Under Navy regulations, the BCNR “relies on a presumption of regularity to support the official actions of public officers and, in the absence of substantial evidence to the contrary, will presume that they have properly discharged their official duties.”   SECNAVINST 5420.193 at § 3(e)(2).   As we explained in Cone v. Caldera, the military generally takes the position that post-hoc reevaluations by reporting seniors are insufficient to overcome that presumption of regularity, based on the “understanding that raters may attempt to retract otherwise accurate assessments when requested to do so by their disappointed officers.”  223 F.3d at 794.   We have repeatedly reaffirmed the reasonableness of that position.   See id.;   Musengo, 286 F.3d at 539-40.   And that is the position the BCNR took here, adopting the view of the Navy Personnel Command that it should “not support changes of record to improve an[ ] officer's opportunity for promotion or career enhancement.”   J.A. 49;  see J.A. 64 (BCNR decision, “substantially concurr[ing]” in the Navy Personnel Command's view).

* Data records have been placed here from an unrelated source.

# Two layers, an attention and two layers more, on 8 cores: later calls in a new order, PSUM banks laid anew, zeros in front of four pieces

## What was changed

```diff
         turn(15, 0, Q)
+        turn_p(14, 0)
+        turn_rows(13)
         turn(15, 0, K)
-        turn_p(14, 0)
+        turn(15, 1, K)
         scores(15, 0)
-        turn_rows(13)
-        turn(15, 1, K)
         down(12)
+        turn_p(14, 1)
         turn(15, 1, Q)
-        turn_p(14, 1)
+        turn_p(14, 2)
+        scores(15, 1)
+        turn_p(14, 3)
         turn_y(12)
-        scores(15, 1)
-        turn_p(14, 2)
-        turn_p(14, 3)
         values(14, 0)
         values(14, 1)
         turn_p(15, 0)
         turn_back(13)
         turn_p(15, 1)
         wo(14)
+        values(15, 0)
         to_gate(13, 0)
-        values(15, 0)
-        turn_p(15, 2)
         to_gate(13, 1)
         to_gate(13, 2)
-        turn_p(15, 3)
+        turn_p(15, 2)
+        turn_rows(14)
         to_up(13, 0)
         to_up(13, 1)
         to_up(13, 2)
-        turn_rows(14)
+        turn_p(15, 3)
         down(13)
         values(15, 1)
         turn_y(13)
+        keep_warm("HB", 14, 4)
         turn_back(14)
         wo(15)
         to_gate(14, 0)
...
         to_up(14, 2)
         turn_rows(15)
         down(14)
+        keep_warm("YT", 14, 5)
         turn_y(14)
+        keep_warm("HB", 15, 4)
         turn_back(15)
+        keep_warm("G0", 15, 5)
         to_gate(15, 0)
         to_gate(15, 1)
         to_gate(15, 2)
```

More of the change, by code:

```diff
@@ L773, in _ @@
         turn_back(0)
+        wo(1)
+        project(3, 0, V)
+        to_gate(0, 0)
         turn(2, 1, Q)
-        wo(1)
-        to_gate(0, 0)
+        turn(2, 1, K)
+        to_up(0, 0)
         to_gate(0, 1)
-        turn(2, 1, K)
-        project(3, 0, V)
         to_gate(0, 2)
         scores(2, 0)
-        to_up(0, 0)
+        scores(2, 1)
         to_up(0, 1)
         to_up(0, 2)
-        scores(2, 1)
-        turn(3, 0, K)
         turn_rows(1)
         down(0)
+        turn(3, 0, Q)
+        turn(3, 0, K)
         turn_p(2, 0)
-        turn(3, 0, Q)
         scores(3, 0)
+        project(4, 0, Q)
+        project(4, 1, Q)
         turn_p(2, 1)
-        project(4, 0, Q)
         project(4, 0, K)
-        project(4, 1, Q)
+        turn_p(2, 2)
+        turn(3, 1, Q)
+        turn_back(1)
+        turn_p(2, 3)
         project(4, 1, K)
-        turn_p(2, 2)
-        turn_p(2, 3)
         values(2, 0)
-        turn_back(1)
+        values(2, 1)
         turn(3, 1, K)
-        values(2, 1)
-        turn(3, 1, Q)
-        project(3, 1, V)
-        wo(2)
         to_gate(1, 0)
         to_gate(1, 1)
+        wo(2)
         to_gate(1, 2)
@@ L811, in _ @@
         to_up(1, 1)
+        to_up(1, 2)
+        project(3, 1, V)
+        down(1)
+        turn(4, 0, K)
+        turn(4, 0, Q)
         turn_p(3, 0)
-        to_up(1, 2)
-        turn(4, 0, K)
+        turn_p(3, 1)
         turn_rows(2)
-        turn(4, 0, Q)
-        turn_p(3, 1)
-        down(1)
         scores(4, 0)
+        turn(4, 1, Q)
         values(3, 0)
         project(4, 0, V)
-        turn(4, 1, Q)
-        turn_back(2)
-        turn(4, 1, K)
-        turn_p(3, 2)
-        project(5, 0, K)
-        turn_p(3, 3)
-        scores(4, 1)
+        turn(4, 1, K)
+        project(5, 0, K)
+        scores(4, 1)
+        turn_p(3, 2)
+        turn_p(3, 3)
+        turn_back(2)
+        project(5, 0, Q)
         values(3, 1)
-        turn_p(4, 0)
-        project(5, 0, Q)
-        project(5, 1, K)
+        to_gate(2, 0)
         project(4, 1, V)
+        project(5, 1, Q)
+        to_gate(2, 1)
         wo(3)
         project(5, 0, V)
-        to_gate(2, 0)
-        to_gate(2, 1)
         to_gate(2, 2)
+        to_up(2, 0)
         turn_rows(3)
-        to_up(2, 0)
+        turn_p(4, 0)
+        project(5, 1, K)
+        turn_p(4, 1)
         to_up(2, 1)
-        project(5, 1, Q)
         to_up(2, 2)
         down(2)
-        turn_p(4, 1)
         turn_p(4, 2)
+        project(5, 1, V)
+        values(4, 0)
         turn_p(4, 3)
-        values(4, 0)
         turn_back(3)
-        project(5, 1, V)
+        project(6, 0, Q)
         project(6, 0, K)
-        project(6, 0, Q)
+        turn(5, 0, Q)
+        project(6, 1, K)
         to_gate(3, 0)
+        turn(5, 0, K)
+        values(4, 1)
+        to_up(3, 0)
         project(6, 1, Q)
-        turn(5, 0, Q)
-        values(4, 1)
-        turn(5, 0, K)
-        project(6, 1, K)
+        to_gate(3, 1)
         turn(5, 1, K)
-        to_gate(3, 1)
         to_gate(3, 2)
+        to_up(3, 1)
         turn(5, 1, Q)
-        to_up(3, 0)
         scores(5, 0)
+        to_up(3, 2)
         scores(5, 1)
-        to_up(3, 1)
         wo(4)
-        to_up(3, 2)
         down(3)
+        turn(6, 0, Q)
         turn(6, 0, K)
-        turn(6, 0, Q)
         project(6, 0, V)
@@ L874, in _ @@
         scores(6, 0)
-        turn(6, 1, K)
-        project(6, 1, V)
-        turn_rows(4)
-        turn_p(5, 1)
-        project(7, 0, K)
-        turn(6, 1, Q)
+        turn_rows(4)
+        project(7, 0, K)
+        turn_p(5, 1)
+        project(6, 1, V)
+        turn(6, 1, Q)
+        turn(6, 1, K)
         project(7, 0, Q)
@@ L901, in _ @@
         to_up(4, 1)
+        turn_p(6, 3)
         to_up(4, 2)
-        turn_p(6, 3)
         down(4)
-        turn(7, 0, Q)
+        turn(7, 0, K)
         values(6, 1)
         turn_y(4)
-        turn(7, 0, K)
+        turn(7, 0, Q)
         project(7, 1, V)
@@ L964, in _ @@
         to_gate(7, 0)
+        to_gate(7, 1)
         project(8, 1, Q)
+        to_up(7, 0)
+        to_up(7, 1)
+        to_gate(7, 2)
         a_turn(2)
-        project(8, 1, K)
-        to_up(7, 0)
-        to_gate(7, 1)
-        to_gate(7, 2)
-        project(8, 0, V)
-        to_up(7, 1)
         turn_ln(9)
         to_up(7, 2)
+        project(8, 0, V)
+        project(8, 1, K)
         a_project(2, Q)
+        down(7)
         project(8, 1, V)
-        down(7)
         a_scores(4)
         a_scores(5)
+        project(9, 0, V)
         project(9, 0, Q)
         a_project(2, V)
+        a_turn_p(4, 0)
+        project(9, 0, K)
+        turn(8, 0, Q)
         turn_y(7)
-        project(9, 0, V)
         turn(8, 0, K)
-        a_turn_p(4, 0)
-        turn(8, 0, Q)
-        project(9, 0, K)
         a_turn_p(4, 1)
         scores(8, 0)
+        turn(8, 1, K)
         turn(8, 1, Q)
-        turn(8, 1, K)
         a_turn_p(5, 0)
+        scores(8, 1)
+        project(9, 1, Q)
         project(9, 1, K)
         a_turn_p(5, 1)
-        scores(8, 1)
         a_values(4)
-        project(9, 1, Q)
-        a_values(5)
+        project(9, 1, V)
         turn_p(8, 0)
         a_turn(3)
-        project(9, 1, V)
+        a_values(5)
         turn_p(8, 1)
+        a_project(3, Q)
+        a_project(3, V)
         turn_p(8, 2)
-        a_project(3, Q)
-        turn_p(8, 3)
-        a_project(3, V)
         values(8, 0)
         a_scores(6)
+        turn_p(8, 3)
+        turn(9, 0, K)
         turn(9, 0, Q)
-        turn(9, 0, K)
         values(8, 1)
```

 In this case, the Navy accepted Weiss' late-filed supplemental fitness report and, in accordance with Navy regulations, retained both the original and the supplemental report (as well as Weiss' cover letter explaining the reasons for the supplemental report) in Mueller's record for future promotion boards to consider.   See BUPERSINST 1610.10 at ¶ P-8(a);  see also J.A. 49 (Navy Personnel Command advisory opinion);  J.A. 63 (Mueller statement acknowledging that this is Bureau of Naval Personnel practice).   Where the BCNR has no more evidence than it had here to determine whether a reviewer changed his report out of sympathy for a disappointed officer, there is nothing arbitrary about retaining both reports and permitting future promotion boards to give each report the credit they believe it deserves.   Mueller may be right that future promotion board members “would likely surmise from their own experience that the change was at [the subject officer's] request,” J.A. 37, but here such a surmise would be correct.   It likewise may be true that retaining both reports “leaves a record that a board member could, and probably would, construe as a flaw in [the officer's] record.”  Id. But this court lacks the expertise, not to mention the authority, to substitute its own judgment about the validity of such a construction for that of either the BCNR or a future promotion board member.

IV

Finally, we address Mueller's challenge to the Navy's refusal to convene a special selection board for FY-02. The Secretary of a military department is authorized, upon a finding of “material unfairness” to a person passed over for promotion by a regularly-scheduled promotion board, to “convene a special selection board ․ to determine whether that person ․ should be recommended for promotion.”  10 U.S.C. § 628(b)(1).   A federal court has authority to “review a determination by the Secretary of a military department ․ not to convene a special selection board.”  Id. § 628(g).  A court “may set aside the Secretary's determination,” however, “only if the court finds the determination to be,” inter alia, “(i) arbitrary or capricious [or] (ii) not based on substantial evidence.”  Id.

The district court held, and the government now argues, that since (as we have decided above) neither the Privacy Act nor the APA requires the Navy to remove the original fitness report from Mueller's record, a special selection board “would have nothing new or different to consider, and this claim is moot.”  Mueller, 404 F.Supp.2d at 55 n. 3. But this misapprehends Mueller's argument.   The statute allows the Secretary to convene a special selection board if the original promotion “board did not have before it for its consideration material information,” 10 U.S.C. § 628(b)(1)(B), and provides that, once convened, the special selection board “shall consider the record of the person whose name was referred to it for consideration as that record, if corrected, would have appeared to the board that considered him,” id. § 628(b)(2).   As Mueller notes, the FY-02 promotion board did not have access to Weiss' supplemental report because it was not submitted until after the FY-02 board made its decision.   Hence, if his request for a special selection board were granted, although the board would still have the original fitness report, it would also have something new to consider:  the more favorable supplemental report.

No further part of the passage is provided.